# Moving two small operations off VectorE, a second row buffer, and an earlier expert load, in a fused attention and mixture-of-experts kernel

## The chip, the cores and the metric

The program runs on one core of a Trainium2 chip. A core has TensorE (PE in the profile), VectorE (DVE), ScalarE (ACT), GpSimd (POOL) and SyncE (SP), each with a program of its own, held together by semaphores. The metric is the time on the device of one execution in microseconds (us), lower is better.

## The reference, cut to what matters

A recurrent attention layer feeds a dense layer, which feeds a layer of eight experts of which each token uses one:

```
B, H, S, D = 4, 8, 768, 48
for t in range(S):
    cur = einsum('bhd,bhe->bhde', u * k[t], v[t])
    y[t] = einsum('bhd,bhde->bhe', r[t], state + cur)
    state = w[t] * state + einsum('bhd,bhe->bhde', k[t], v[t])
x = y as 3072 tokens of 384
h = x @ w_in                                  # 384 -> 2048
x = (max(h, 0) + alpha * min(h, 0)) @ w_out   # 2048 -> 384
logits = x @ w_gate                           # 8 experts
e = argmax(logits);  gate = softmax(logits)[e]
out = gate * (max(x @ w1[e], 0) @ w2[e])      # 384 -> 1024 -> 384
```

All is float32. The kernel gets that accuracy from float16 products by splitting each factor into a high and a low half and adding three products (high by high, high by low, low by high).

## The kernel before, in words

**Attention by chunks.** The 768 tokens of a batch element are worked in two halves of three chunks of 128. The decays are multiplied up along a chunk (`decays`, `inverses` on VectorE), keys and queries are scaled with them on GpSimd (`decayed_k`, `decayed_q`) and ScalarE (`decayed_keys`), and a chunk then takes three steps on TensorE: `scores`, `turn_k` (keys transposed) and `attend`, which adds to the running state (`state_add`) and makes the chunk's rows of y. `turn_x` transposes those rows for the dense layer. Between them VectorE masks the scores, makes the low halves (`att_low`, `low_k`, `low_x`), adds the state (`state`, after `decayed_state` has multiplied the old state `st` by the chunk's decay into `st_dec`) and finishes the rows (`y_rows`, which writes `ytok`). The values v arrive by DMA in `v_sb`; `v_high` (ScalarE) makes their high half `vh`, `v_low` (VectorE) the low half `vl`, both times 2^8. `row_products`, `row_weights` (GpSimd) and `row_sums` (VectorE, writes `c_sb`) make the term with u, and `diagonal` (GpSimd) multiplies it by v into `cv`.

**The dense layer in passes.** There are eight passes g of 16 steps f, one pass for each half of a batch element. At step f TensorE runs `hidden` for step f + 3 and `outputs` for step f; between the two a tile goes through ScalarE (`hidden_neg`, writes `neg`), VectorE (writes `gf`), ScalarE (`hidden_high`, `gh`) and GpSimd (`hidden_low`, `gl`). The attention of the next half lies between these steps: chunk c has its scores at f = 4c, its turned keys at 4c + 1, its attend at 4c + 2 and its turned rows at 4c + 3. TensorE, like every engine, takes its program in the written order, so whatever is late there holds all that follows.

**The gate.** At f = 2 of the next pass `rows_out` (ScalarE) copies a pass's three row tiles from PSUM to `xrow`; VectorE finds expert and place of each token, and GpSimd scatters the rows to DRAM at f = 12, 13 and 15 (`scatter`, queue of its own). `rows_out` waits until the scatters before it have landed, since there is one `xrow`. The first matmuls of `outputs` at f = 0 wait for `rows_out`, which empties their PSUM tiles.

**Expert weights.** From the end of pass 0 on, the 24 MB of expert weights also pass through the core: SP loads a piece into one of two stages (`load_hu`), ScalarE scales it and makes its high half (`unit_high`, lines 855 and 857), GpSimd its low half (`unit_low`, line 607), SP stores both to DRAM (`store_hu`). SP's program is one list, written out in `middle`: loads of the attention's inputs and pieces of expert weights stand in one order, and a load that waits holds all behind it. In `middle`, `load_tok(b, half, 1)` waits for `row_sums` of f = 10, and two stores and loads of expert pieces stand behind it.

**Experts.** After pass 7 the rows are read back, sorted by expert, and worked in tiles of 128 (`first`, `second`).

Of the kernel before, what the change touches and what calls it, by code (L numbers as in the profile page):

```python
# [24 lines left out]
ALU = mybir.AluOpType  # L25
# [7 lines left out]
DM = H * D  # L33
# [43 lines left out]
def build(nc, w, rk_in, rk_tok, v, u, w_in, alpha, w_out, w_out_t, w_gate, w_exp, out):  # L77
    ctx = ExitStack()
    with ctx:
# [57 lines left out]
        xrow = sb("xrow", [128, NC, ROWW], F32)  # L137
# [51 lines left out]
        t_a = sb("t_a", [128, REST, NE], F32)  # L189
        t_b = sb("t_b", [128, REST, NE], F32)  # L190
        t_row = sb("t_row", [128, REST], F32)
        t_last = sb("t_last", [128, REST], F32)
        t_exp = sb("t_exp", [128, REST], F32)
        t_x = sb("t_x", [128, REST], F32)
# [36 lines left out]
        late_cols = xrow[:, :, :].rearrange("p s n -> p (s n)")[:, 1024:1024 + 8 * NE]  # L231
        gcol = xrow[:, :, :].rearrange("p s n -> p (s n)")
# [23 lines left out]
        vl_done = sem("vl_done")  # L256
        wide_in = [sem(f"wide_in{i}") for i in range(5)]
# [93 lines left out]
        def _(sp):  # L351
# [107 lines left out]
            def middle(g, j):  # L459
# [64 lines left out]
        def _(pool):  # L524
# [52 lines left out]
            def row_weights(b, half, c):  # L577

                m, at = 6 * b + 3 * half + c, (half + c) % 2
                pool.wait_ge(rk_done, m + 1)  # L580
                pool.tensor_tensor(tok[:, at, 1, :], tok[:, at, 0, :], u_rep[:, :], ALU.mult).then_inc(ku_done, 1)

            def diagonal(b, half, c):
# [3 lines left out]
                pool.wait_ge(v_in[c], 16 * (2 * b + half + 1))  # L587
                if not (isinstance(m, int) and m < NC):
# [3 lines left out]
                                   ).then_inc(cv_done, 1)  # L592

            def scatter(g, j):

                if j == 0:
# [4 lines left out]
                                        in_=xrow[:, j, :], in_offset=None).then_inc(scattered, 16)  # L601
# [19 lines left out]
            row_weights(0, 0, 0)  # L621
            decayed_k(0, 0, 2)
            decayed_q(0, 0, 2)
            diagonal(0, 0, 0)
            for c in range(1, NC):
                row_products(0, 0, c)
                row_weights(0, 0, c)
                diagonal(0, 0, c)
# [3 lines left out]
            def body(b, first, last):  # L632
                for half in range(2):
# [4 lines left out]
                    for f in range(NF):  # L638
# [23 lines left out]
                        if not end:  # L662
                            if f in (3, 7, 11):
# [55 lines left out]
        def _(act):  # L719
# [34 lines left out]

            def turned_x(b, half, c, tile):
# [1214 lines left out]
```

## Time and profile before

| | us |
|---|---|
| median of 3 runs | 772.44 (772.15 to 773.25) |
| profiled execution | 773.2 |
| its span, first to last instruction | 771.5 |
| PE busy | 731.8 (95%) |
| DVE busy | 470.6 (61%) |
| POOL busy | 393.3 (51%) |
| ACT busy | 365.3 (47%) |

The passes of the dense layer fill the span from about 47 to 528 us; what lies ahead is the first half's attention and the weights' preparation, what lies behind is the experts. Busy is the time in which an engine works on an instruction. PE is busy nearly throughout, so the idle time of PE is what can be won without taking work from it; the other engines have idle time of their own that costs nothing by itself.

* * *

- _WHAT YOU NEED TO DO_:
Copy every line from the records that holds the string "xrow".

- _OUTPUT OF THE EXERCISE_:
**The gate.** At f = 2 of the next pass `rows_out` (ScalarE) copies a pass's three row tiles from PSUM to `xrow`; VectorE finds expert and place of each token, and GpSimd scatters the rows to DRAM at f = 12, 13 and 15 (`scatter`, queue of its own). `rows_out` waits until the scatters before it have landed, since there is one `xrow`. The first matmuls of `outputs` at f = 0 wait for `rows_out`, which empties their PSUM tiles.
        xrow = sb("xrow", [128, NC, ROWW], F32)  # L137
        late_cols = xrow[:, :, :].rearrange("p s n -> p (s n)")[:, 1024:1024 + 8 * NE]  # L231
        gcol = xrow[:, :, :].rearrange("p s n -> p (s n)")
                                        in_=xrow[:, j, :], in_offset=None).then_inc(scattered, 16)  # L601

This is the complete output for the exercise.